Marx and Engels adopted Hegel’s concept of the dialectic to develop what they called dialectical materialism. Dialectical materialism is a mode of reasoning, or a way of understanding reality. It draws from Hegel’s tripartite theory but it focuses on material conditions. Therefore, it combines dialectics and materialism. Dialectical materialism asserts the primacy of matter over the mind. Matter is in constant change, and all matter is interconnected. Dialectical materialism seeks to concretely understand things that are in constant process, movement, change, and interconnection. Marx argues that the tensions between contradictions and their solutions are caused by material needs. Historical events can be understood as a series of conflicts and their solutions. Dialectical materialism is the theoretical basis for the working class’s struggle to attain a more equitable human society.
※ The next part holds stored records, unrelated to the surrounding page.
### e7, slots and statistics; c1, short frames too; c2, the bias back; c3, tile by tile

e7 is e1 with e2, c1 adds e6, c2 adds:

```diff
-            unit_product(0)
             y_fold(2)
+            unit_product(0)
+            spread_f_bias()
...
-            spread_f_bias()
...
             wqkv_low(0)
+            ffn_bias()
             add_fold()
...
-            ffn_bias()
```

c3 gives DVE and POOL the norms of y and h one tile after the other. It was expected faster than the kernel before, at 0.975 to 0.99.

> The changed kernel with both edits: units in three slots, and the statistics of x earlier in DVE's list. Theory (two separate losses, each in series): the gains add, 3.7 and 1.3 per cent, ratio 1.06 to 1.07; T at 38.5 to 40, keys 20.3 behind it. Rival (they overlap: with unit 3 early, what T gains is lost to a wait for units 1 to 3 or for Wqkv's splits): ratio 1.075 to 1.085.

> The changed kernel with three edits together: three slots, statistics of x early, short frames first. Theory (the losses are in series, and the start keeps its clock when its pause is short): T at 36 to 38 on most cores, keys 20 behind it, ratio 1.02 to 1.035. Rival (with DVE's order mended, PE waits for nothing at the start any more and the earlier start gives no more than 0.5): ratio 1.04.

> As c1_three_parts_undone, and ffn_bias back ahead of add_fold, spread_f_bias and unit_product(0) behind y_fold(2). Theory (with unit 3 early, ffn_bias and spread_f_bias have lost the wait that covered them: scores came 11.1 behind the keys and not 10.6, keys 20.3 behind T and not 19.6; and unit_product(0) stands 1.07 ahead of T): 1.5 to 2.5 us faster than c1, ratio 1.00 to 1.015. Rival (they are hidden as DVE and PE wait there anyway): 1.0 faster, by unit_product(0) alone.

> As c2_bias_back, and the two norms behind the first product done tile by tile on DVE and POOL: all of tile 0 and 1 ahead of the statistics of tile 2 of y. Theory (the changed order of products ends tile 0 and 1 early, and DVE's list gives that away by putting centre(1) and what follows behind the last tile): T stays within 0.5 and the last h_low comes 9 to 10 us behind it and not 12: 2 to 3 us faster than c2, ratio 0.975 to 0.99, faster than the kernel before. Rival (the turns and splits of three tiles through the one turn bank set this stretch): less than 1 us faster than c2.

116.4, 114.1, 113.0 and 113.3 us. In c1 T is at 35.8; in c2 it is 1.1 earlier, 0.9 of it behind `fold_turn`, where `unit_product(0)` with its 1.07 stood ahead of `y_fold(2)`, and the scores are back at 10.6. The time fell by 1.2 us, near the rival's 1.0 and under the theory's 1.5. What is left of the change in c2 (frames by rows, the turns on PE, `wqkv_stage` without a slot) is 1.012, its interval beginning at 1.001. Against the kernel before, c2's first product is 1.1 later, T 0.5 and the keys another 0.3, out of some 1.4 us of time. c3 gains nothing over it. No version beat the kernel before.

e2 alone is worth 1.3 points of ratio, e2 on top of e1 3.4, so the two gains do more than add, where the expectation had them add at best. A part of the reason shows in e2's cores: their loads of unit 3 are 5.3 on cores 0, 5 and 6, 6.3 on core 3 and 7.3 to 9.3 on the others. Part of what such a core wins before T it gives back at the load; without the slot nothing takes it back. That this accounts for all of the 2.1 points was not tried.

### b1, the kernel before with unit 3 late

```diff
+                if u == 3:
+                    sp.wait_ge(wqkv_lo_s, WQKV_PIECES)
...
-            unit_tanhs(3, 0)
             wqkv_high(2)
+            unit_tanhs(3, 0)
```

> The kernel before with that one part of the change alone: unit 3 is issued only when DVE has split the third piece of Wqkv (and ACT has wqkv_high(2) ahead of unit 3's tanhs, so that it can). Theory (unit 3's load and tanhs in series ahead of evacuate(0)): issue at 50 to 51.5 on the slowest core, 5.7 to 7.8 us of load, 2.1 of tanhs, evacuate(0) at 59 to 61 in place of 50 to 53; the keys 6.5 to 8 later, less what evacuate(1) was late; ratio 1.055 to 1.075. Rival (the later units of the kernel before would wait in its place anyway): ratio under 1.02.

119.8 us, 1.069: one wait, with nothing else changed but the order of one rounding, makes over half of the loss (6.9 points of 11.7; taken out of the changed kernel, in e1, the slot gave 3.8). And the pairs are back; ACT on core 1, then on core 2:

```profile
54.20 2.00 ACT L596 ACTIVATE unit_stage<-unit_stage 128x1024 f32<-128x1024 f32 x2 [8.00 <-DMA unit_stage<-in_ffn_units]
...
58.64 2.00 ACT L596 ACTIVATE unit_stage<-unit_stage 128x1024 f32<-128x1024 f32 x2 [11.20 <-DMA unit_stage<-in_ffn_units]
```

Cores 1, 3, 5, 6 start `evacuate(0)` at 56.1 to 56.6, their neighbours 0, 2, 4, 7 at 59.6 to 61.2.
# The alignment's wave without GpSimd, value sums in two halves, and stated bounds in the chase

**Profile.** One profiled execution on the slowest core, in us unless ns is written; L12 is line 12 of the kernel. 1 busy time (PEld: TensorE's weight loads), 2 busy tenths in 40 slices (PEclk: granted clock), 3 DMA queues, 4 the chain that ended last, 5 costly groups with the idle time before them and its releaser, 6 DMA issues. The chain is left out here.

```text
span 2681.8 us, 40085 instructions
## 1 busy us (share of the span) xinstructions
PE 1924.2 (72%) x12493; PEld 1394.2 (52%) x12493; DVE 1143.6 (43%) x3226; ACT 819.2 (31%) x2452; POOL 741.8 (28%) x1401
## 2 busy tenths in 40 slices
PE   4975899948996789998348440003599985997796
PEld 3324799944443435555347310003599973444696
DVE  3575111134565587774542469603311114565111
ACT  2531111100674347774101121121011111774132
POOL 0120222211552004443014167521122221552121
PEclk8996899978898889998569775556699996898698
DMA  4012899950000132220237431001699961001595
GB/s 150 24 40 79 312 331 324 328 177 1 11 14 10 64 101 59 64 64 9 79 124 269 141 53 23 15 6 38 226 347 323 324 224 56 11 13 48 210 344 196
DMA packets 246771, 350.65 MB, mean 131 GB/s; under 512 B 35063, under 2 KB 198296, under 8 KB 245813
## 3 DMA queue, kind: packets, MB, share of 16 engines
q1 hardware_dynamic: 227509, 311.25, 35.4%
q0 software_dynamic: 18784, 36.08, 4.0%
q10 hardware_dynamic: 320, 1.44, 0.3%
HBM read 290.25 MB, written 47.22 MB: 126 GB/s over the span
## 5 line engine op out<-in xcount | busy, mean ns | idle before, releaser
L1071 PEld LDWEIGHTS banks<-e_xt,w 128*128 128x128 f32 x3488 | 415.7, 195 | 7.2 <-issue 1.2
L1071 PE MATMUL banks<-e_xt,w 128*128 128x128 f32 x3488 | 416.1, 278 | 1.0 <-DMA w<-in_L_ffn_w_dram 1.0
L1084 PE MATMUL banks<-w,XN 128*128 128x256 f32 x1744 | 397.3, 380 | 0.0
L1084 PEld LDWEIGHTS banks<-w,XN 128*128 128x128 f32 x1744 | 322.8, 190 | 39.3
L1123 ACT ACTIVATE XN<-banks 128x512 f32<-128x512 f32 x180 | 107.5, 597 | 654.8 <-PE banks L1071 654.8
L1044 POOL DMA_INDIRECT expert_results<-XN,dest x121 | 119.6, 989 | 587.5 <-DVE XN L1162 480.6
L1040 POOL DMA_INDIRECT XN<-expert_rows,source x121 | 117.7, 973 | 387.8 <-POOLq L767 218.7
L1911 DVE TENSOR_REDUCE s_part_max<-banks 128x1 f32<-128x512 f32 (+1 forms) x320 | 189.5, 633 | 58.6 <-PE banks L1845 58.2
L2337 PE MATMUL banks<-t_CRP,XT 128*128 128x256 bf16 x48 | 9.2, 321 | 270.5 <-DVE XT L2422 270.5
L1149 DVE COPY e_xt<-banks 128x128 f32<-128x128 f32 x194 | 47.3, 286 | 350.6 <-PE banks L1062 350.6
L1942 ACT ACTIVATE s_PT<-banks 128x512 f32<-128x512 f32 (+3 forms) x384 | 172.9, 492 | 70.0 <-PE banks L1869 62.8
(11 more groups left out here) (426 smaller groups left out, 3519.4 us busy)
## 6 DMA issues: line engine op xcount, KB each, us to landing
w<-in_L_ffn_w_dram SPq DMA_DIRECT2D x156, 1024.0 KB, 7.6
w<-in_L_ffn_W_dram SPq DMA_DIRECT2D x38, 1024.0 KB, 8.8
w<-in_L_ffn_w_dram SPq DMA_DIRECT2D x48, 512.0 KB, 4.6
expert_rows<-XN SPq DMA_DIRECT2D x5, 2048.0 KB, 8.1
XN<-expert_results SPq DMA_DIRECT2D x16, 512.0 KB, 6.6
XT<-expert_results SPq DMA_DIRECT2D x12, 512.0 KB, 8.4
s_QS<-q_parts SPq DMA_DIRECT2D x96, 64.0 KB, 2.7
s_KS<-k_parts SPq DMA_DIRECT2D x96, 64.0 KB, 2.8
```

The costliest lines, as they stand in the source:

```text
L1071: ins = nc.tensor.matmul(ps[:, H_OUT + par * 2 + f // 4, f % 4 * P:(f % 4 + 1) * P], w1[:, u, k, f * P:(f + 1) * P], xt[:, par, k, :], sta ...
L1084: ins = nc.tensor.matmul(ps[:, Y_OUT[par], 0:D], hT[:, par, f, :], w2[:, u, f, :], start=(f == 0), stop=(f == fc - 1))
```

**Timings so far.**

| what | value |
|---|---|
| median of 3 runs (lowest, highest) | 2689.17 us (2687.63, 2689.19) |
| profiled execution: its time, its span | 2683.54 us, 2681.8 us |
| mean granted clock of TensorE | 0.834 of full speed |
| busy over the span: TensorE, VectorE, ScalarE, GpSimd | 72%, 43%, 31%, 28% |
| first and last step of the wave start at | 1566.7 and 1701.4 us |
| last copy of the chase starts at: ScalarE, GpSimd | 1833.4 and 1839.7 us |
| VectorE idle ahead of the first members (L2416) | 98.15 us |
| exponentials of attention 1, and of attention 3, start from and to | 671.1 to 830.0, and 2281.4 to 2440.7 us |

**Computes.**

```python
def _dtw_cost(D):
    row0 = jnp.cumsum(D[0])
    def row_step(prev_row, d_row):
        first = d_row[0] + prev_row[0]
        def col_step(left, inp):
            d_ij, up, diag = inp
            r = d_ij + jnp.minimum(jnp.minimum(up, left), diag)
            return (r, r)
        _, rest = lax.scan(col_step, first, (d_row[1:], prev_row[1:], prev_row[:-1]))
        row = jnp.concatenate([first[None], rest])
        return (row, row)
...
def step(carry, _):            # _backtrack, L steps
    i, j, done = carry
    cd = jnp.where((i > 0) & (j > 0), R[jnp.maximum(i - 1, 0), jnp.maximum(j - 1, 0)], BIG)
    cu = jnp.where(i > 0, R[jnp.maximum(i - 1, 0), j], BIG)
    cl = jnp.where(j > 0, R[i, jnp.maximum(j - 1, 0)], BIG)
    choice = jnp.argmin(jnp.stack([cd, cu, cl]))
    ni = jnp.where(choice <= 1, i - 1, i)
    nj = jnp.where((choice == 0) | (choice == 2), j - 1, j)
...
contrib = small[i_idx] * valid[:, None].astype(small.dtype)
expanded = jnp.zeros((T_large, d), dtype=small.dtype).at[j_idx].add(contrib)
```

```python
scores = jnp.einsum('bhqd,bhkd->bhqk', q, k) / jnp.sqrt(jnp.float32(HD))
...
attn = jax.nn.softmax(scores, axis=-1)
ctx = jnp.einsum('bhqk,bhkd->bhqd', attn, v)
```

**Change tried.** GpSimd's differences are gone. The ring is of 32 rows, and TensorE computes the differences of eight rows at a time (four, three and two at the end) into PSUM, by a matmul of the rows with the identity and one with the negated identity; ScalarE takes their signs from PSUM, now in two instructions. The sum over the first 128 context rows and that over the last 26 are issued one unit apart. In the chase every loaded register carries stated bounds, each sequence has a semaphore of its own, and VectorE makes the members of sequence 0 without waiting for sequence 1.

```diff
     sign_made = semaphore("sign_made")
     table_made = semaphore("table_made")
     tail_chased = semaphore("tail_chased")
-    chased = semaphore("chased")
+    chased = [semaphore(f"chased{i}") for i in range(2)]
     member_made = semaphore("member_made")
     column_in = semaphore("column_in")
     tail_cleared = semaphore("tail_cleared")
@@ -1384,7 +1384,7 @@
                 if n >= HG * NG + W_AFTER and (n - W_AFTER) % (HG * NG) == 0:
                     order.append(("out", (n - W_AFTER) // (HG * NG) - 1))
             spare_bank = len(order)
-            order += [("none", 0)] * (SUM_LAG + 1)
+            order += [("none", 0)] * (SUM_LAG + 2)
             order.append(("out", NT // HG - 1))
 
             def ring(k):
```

Hegelian is a term used to describe the idealist philosophy of Georg Wilhelm Friedrich Hegel (1770-1831). Hegelian philosophy contends that the rational alone is real, and that all of reality can be expressed in rational, or mental, categories.
Historical materialism is a Marxist term that describes the progression of history through class struggle.
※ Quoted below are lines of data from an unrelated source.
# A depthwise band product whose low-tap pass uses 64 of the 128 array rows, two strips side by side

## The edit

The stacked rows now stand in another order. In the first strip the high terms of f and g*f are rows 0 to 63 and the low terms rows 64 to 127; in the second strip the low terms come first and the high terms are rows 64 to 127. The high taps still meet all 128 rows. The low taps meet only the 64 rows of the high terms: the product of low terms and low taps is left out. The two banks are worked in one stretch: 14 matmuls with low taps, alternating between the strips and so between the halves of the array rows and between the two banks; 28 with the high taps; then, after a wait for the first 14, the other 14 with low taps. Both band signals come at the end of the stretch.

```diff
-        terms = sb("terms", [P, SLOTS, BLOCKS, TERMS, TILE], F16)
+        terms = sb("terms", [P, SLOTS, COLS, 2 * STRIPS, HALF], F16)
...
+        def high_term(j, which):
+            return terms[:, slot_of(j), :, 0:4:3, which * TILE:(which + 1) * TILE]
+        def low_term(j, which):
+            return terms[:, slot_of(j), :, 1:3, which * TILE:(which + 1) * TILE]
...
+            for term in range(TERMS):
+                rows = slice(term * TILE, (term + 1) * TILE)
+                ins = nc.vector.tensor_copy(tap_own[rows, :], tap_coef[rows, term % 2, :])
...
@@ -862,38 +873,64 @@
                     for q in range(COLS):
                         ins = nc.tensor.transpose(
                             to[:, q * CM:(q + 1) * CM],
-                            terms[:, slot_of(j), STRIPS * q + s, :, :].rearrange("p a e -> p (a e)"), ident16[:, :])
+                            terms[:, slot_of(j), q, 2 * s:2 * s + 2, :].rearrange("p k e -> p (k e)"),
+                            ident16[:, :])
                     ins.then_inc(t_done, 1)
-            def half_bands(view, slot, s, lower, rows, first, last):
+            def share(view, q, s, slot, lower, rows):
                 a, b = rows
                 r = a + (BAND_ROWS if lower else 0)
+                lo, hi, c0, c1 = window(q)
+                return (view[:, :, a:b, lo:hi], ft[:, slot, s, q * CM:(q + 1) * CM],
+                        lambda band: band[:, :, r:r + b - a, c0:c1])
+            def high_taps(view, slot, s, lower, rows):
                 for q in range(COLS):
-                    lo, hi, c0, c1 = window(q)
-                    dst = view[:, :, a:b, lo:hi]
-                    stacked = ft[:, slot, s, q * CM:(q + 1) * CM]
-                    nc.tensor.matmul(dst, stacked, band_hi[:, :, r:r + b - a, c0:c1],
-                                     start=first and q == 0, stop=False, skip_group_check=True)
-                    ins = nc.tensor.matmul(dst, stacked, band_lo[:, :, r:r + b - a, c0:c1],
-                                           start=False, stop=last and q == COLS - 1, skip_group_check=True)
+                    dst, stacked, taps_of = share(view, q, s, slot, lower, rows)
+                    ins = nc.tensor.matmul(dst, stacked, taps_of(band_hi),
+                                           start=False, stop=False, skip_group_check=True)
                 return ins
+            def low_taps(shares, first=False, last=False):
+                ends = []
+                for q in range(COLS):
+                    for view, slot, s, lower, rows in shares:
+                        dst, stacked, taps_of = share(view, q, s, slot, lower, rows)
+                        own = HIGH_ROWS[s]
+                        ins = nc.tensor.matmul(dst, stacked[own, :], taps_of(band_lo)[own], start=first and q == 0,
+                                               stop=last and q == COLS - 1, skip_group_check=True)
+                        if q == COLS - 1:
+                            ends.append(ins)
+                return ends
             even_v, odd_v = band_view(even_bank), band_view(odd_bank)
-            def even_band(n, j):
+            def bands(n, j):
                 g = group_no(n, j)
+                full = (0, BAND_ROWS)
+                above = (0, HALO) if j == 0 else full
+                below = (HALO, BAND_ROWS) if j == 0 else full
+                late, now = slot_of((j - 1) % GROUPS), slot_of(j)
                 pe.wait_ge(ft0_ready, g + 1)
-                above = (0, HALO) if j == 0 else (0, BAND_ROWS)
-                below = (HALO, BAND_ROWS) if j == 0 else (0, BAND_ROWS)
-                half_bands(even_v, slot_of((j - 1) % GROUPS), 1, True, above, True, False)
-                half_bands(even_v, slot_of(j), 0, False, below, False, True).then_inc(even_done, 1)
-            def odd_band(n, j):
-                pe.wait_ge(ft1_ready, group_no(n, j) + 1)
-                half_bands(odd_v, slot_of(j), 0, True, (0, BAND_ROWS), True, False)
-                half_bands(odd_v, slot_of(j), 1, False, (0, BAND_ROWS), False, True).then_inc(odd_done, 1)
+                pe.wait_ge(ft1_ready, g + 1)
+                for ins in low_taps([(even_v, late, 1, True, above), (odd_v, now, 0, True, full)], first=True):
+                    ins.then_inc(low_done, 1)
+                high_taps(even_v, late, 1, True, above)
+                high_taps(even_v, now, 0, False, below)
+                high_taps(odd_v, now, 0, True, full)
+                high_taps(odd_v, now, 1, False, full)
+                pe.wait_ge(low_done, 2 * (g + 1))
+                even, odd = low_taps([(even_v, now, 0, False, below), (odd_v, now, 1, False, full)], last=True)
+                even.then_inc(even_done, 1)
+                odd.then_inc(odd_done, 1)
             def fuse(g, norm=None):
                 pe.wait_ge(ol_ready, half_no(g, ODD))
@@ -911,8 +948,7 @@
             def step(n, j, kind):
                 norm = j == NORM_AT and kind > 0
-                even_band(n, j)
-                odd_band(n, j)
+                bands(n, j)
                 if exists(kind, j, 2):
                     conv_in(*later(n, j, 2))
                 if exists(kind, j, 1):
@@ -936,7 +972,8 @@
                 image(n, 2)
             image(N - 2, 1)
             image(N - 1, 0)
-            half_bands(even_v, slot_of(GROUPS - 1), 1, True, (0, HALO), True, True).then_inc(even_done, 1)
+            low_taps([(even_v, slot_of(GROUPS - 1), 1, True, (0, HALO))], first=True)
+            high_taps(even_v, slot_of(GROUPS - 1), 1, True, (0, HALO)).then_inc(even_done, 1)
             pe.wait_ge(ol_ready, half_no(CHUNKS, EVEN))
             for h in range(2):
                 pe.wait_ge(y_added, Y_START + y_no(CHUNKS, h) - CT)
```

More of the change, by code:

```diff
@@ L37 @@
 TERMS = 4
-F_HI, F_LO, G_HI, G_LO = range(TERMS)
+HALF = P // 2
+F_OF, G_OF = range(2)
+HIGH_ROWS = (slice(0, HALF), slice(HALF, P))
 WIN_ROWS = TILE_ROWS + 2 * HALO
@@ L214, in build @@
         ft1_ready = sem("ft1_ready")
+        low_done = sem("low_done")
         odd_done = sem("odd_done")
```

All ideas and thoughts come from existing material conditions. The ideas of the ruling class are the dominant ideas; therefore, ideology is used by the ruling class to maintain the status quo. Systems like nationality, religion, and family are examples of ideology. Every revolution presents new ideas that become orthodoxy.
The means of production are capital goods like raw materials, machinery, and tools. They are used to produce financial value.
Negative unity is also called the unity of opposites. It describes the coming together of two mutually exclusive moments in synthesis.
The proletariat are a class of wage-workers. They are also called the working class. Their labor power is their only significant material asset. They sell their labor to the bourgeoise who own the means of production.
This term references Daniel Defoe’s 1719 novel Robinson Crusoe. The novel is about a castaway stranded on a desert island. The term “robinsonades” describes the fantasy of a man exiled from society who has to survive in the wild. This utopian ideal of the individual who escapes society to exist in state is dismissed by Marx as ahistorical. Marx uses the expression in the “Introduction to the Critique of Political Economy” to dismiss theories of human nature employed by Adam Smith and David Ricardo. Marx challenges the tradition of political economy, which argues that specialized tasks arose in society on the basis of self-interest and competitive advantage. This theory shows man progressing from a state of nature through the division of labor. The character Crusoe divides his tasks carefully to maximize his efficiency. Marx describes how political economists like Smith and Ricardo use this framework to make the primitive hunter or fisher a precursor to an acquisitive, capitalist society.
In the decades after the Hegel’s death in 1831, a group of young German philosophers reinterpreted his ideas. The Young Hegelians supported Hegel’s idea of historical progress but argued that freedom was impossible under the current forms of the state. They used Hegelian frameworks to criticize the church and the state. They broke from the “Right” or “Old” Hegelian philosophers who used Hegel’s teleological view of history to argue that history had reached perfection.
Ludwig Feuerbach, Bruno Bauer, and Max Stirner were prominent Young Hegelians. They argued that reason and freedom are the guiding forces of history, and that true freedom is not possible under the current rule. Instead, they sought to change consciousness. This is a conservative outlook. Marx and Engels criticize the Young Hegelian philosophers for overemphasizing the world of concepts and ideas at the expense of real, material conditions, as these ideas do not challenge the material conditions of the world.